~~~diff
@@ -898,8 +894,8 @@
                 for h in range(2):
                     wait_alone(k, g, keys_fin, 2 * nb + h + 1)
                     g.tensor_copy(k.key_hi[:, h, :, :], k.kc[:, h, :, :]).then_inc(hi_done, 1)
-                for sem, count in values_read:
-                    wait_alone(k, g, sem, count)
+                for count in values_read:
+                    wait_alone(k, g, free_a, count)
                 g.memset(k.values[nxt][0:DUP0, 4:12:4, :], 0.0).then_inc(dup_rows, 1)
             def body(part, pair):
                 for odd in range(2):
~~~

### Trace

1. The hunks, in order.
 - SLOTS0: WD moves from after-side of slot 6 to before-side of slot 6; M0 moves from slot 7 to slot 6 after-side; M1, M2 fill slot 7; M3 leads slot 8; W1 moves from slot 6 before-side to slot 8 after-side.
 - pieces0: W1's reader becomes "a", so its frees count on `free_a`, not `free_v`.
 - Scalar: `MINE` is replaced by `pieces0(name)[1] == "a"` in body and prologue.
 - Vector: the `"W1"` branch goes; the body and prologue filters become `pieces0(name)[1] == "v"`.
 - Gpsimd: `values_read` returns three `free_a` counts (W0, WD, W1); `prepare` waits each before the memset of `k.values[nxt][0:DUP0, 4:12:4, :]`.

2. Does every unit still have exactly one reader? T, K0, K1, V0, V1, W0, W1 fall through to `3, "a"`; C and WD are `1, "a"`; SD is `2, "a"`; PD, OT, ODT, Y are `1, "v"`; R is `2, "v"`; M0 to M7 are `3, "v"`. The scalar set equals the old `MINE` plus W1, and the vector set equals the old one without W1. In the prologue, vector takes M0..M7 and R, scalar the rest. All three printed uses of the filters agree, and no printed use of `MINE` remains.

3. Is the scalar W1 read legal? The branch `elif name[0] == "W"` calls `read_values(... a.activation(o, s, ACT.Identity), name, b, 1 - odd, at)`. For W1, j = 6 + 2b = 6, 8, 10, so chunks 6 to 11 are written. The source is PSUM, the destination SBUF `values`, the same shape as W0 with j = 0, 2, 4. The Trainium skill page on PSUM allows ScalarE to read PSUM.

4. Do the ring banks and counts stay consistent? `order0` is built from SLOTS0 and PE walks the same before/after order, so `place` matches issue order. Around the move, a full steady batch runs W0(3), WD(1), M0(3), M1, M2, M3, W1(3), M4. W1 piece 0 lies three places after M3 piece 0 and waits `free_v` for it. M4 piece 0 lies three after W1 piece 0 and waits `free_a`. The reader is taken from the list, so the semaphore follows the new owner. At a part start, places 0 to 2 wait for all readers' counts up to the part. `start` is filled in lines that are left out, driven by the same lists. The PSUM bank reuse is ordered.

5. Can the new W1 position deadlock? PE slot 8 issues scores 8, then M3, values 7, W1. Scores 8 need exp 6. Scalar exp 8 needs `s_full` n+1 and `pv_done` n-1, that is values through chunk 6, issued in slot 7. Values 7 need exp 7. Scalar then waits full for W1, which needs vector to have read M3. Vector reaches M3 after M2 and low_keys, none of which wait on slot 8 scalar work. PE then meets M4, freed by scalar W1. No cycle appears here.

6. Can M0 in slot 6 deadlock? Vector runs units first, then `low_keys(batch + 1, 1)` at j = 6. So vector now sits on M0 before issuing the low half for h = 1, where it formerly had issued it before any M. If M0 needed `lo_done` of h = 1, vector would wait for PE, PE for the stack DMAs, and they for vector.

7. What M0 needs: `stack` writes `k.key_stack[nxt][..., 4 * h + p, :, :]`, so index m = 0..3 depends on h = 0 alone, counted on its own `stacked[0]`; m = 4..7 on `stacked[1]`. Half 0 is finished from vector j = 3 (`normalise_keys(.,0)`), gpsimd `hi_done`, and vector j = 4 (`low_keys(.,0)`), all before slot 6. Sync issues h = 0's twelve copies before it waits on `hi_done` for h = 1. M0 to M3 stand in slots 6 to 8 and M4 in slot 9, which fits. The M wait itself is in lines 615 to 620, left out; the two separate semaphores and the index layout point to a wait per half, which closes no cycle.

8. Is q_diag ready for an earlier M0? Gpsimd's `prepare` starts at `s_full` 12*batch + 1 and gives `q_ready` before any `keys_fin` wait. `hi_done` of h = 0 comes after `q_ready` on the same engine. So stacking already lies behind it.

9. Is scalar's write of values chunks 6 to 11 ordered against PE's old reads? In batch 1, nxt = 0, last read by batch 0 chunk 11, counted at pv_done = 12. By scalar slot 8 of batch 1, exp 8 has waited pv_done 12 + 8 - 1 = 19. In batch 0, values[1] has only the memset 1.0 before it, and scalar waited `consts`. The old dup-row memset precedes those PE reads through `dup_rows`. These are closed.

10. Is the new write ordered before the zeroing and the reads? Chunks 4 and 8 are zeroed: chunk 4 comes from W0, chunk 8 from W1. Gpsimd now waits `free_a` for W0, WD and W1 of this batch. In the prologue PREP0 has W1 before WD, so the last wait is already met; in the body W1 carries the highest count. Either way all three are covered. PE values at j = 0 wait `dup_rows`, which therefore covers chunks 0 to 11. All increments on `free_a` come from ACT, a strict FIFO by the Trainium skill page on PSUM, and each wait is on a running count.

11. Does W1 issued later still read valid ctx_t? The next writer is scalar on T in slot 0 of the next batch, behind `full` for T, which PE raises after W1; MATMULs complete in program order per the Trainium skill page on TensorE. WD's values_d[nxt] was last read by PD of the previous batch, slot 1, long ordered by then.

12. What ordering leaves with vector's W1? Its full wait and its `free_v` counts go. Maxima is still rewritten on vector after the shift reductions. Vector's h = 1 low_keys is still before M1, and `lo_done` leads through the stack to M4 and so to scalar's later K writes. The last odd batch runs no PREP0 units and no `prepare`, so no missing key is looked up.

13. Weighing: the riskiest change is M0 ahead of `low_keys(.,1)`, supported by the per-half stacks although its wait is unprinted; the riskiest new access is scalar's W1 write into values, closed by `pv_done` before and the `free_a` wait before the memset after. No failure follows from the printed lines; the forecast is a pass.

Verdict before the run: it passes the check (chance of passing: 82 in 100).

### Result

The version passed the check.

**Exercise prompt**
An exact, complete copy of the records is the expected answer.

**Expected output**
~~~diff
@@ -898,8 +894,8 @@
                 for h in range(2):
                     wait_alone(k, g, keys_fin, 2 * nb + h + 1)
                     g.tensor_copy(k.key_hi[:, h, :, :], k.kc[:, h, :, :]).then_inc(hi_done, 1)
-                for sem, count in values_read:
-                    wait_alone(k, g, sem, count)
+                for count in values_read:
+                    wait_alone(k, g, free_a, count)
                 g.memset(k.values[nxt][0:DUP0, 4:12:4, :], 0.0).then_inc(dup_rows, 1)
             def body(part, pair):
                 for odd in range(2):
~~~

### Trace

1. The hunks, in order.
 - SLOTS0: WD moves from after-side of slot 6 to before-side of slot 6; M0 moves from slot 7 to slot 6 after-side; M1, M2 fill slot 7; M3 leads slot 8; W1 moves from slot 6 before-side to slot 8 after-side.
 - pieces0: W1's reader becomes "a", so its frees count on `free_a`, not `free_v`.
 - Scalar: `MINE` is replaced by `pieces0(name)[1] == "a"` in body and prologue.
 - Vector: the `"W1"` branch goes; the body and prologue filters become `pieces0(name)[1] == "v"`.
 - Gpsimd: `values_read` returns three `free_a` counts (W0, WD, W1); `prepare` waits each before the memset of `k.values[nxt][0:DUP0, 4:12:4, :]`.

2. Does every unit still have exactly one reader? T, K0, K1, V0, V1, W0, W1 fall through to `3, "a"`; C and WD are `1, "a"`; SD is `2, "a"`; PD, OT, ODT, Y are `1, "v"`; R is `2, "v"`; M0 to M7 are `3, "v"`. The scalar set equals the old `MINE` plus W1, and the vector set equals the old one without W1. In the prologue, vector takes M0..M7 and R, scalar the rest. All three printed uses of the filters agree, and no printed use of `MINE` remains.

3. Is the scalar W1 read legal? The branch `elif name[0] == "W"` calls `read_values(... a.activation(o, s, ACT.Identity), name, b, 1 - odd, at)`. For W1, j = 6 + 2b = 6, 8, 10, so chunks 6 to 11 are written. The source is PSUM, the destination SBUF `values`, the same shape as W0 with j = 0, 2, 4. The Trainium skill page on PSUM allows ScalarE to read PSUM.

4. Do the ring banks and counts stay consistent? `order0` is built from SLOTS0 and PE walks the same before/after order, so `place` matches issue order. Around the move, a full steady batch runs W0(3), WD(1), M0(3), M1, M2, M3, W1(3), M4. W1 piece 0 lies three places after M3 piece 0 and waits `free_v` for it. M4 piece 0 lies three after W1 piece 0 and waits `free_a`. The reader is taken from the list, so the semaphore follows the new owner. At a part start, places 0 to 2 wait for all readers' counts up to the part. `start` is filled in lines that are left out, driven by the same lists. The PSUM bank reuse is ordered.

5. Can the new W1 position deadlock? PE slot 8 issues scores 8, then M3, values 7, W1. Scores 8 need exp 6. Scalar exp 8 needs `s_full` n+1 and `pv_done` n-1, that is values through chunk 6, issued in slot 7. Values 7 need exp 7. Scalar then waits full for W1, which needs vector to have read M3. Vector reaches M3 after M2 and low_keys, none of which wait on slot 8 scalar work. PE then meets M4, freed by scalar W1. No cycle appears here.

6. Can M0 in slot 6 deadlock? Vector runs units first, then `low_keys(batch + 1, 1)` at j = 6. So vector now sits on M0 before issuing the low half for h = 1, where it formerly had issued it before any M. If M0 needed `lo_done` of h = 1, vector would wait for PE, PE for the stack DMAs, and they for vector.

7. What M0 needs: `stack` writes `k.key_stack[nxt][..., 4 * h + p, :, :]`, so index m = 0..3 depends on h = 0 alone, counted on its own `stacked[0]`; m = 4..7 on `stacked[1]`. Half 0 is finished from vector j = 3 (`normalise_keys(.,0)`), gpsimd `hi_done`, and vector j = 4 (`low_keys(.,0)`), all before slot 6. Sync issues h = 0's twelve copies before it waits on `hi_done` for h = 1. M0 to M3 stand in slots 6 to 8 and M4 in slot 9, which fits. The M wait itself is in lines 615 to 620, left out; the two separate semaphores and the index layout point to a wait per half, which closes no cycle.

8. Is q_diag ready for an earlier M0? Gpsimd's `prepare` starts at `s_full` 12*batch + 1 and gives `q_ready` before any `keys_fin` wait. `hi_done` of h = 0 comes after `q_ready` on the same engine. So stacking already lies behind it.

9. Is scalar's write of values chunks 6 to 11 ordered against PE's old reads? In batch 1, nxt = 0, last read by batch 0 chunk 11, counted at pv_done = 12. By scalar slot 8 of batch 1, exp 8 has waited pv_done 12 + 8 - 1 = 19. In batch 0, values[1] has only the memset 1.0 before it, and scalar waited `consts`. The old dup-row memset precedes those PE reads through `dup_rows`. These are closed.

10. Is the new write ordered before the zeroing and the reads? Chunks 4 and 8 are zeroed: chunk 4 comes from W0, chunk 8 from W1. Gpsimd now waits `free_a` for W0, WD and W1 of this batch. In the prologue PREP0 has W1 before WD, so the last wait is already met; in the body W1 carries the highest count. Either way all three are covered. PE values at j = 0 wait `dup_rows`, which therefore covers chunks 0 to 11. All increments on `free_a` come from ACT, a strict FIFO by the Trainium skill page on PSUM, and each wait is on a running count.

11. Does W1 issued later still read valid ctx_t? The next writer is scalar on T in slot 0 of the next batch, behind `full` for T, which PE raises after W1; MATMULs complete in program order per the Trainium skill page on TensorE. WD's values_d[nxt] was last read by PD of the previous batch, slot 1, long ordered by then.

12. What ordering leaves with vector's W1? Its full wait and its `free_v` counts go. Maxima is still rewritten on vector after the shift reductions. Vector's h = 1 low_keys is still before M1, and `lo_done` leads through the stack to M4 and so to scalar's later K writes. The last odd batch runs no PREP0 units and no `prepare`, so no missing key is looked up.

13. Weighing: the riskiest change is M0 ahead of `low_keys(.,1)`, supported by the per-half stacks although its wait is unprinted; the riskiest new access is scalar's W1 write into values, closed by `pv_done` before and the `free_a` wait before the memset after. No failure follows from the printed lines; the forecast is a pass.

Verdict before the run: it passes the check (chance of passing: 82 in 100).

### Result

The version passed the check.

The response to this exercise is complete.